Entrepreneurship is taught too late
I spend time with students who are preparing for entrepreneurship, and with founders who wish they had prepared differently.
The contrast is instructive.
Most students expect entrepreneurship to become clearer with study. They look for frameworks, playbooks, and examples that reduce uncertainty. This makes sense. Formal education is designed to reward clarity and penalise ambiguity.
Entrepreneurship works in the opposite direction.
The hardest problems in entrepreneurship are not complex. They are ambiguous. Information is incomplete. Feedback is delayed. Consequences are uneven.

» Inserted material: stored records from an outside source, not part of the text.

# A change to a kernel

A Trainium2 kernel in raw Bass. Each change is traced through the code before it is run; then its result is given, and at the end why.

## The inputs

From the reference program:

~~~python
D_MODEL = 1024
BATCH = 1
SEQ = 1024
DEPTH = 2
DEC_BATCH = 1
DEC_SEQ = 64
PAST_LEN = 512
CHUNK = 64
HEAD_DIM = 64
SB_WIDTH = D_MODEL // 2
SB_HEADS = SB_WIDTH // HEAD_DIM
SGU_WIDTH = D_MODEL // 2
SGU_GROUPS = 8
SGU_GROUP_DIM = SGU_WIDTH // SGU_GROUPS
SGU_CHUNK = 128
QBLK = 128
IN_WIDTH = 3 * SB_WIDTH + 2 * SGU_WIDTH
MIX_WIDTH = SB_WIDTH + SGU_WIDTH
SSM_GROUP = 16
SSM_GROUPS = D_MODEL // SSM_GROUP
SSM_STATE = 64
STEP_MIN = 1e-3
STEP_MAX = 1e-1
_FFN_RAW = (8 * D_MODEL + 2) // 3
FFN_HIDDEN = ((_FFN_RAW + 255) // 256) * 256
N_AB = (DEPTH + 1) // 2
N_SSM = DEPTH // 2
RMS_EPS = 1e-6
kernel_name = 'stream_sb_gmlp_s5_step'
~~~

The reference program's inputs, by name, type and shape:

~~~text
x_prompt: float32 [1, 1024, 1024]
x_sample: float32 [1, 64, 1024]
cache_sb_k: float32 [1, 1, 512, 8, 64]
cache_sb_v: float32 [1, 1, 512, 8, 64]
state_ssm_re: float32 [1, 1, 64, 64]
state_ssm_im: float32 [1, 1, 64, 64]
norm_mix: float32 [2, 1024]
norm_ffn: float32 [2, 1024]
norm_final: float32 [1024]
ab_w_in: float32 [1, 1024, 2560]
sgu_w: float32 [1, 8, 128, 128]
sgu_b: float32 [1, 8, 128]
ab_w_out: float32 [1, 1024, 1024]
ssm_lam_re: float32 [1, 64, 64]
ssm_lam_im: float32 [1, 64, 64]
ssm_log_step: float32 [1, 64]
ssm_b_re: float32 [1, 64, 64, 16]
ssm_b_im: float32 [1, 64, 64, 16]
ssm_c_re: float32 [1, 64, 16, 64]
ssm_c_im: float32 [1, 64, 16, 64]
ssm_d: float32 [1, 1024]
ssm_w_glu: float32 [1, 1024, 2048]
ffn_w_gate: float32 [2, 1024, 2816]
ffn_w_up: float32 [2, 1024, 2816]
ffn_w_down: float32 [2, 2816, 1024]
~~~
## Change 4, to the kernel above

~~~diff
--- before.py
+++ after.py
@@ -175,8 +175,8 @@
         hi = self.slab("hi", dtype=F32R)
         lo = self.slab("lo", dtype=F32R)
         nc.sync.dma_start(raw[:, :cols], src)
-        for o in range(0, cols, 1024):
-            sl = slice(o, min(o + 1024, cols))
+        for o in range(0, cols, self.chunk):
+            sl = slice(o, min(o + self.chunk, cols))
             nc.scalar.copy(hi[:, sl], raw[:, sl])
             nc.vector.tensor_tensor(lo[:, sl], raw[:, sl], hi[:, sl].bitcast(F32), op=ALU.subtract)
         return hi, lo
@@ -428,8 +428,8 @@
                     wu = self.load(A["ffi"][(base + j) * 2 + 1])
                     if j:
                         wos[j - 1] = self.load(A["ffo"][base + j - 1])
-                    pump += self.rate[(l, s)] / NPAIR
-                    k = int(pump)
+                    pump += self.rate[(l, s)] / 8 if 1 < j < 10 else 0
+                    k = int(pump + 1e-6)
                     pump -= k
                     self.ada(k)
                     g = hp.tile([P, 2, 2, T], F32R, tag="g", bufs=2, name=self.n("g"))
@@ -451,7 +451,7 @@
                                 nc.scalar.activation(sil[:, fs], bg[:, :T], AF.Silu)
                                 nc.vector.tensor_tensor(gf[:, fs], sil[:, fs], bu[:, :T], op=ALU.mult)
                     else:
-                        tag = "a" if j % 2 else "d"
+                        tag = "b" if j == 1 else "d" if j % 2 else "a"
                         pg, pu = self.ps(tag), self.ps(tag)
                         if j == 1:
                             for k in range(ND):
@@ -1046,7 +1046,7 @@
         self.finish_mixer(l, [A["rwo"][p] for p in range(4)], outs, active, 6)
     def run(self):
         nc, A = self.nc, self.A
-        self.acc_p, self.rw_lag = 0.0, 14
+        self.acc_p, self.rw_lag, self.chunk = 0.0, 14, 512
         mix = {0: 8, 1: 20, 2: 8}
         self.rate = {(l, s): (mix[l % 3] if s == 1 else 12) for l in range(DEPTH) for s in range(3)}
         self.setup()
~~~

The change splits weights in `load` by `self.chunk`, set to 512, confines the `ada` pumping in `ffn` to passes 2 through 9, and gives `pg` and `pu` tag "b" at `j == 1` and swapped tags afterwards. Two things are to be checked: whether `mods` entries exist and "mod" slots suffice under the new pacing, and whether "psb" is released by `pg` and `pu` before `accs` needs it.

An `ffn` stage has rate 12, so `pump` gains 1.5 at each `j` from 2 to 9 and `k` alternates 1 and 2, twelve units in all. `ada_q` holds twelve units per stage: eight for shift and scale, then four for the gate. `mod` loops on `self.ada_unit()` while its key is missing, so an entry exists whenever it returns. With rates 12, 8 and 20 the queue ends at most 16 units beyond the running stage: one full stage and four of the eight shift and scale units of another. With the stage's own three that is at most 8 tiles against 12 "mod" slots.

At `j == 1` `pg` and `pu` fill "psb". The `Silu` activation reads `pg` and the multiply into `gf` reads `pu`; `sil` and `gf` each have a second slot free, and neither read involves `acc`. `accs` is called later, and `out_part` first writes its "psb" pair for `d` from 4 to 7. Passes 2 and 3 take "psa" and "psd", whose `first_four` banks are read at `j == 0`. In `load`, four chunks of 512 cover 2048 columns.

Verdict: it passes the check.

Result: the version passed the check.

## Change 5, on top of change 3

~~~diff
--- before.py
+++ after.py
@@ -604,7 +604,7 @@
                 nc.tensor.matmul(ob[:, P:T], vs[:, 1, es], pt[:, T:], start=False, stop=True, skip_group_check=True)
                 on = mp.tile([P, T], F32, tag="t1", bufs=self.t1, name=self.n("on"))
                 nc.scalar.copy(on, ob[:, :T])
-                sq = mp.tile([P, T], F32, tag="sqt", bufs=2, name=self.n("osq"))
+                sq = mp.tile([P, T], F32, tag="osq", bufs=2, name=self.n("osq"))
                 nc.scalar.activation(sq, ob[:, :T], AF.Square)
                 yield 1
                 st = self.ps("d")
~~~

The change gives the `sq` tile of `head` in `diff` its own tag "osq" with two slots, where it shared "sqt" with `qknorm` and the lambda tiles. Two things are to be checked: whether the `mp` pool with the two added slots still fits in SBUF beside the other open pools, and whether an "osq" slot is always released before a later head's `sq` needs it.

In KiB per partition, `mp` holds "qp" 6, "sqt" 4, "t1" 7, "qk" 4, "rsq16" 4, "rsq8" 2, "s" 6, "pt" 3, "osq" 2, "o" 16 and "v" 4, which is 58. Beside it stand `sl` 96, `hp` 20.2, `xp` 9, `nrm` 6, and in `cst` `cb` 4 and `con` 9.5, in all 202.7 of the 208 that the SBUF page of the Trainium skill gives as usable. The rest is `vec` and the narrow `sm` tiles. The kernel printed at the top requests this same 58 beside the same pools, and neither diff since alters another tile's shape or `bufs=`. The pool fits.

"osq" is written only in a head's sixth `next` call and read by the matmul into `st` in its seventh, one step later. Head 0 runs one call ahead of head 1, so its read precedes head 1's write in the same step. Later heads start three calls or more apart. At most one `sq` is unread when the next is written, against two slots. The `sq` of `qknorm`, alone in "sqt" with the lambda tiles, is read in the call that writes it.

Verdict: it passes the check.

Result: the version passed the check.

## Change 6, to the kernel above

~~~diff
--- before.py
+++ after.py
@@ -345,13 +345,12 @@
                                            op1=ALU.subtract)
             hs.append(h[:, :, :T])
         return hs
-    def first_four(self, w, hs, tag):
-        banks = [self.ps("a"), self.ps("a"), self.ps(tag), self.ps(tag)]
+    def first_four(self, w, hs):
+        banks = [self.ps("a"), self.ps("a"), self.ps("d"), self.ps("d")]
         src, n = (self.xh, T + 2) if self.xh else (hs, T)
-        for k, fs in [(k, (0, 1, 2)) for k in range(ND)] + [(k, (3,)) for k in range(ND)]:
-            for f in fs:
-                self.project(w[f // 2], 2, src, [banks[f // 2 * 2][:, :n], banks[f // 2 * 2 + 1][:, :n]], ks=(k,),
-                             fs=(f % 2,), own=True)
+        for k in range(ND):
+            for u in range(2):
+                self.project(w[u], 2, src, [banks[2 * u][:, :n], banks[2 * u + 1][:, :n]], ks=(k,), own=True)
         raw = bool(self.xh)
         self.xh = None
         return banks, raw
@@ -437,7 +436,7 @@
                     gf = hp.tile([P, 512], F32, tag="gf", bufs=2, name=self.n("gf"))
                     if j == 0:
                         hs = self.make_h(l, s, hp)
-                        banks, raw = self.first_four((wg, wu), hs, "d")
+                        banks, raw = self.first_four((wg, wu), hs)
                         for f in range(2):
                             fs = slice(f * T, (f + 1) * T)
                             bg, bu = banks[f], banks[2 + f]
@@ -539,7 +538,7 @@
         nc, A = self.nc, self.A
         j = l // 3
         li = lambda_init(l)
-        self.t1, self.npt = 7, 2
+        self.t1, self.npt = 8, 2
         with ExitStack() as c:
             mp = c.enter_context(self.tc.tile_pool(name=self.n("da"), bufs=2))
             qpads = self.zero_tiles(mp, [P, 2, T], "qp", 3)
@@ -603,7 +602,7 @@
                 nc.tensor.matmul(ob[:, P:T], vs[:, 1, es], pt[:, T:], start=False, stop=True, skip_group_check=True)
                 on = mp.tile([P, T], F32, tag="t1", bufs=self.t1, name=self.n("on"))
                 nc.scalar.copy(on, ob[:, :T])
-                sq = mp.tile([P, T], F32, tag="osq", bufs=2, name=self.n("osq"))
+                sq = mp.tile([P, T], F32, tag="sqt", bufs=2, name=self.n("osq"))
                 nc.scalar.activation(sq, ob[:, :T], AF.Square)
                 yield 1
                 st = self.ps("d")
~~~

Two people can make the same decision with equal care and arrive at very different outcomes.
This is what makes entrepreneurship difficult to teach.
What students often learn first are the visible parts. Pitch decks. Metrics. Market sizing. These are useful, but they sit downstream of the real work. They assume the problem has already been framed correctly.
The framing is the hard part.
Early decisions in a venture often feel small. Pricing, scope, timing, positioning. Each can be defended rationally in isolation. The difficulty lies in understanding how these choices interact, and which ones quietly constrain future options.
This is rarely obvious in the moment.
It is usually only after a venture stalls, or succeeds narrowly, that founders recognise which decisions mattered most. By then the learning feels obvious, but it was not accessible when it was needed.
This is why entrepreneurship is often taught too late.
Students encounter it after they have already been trained to optimise answers rather than question premises. When they finally meet genuine ambiguity, they experience it as personal failure rather than structural reality.
Good teaching cannot remove ambiguity. It can only prepare people to recognise it.
The goal is not confidence. It is orientation.
Knowing when a problem is analytical and when it is not. Knowing when speed helps and when it hides uncertainty. Knowing which decisions deserve patience rather than cleverness.
If entrepreneurship is to be taught seriously, it must be taught at the level of judgement, not just technique.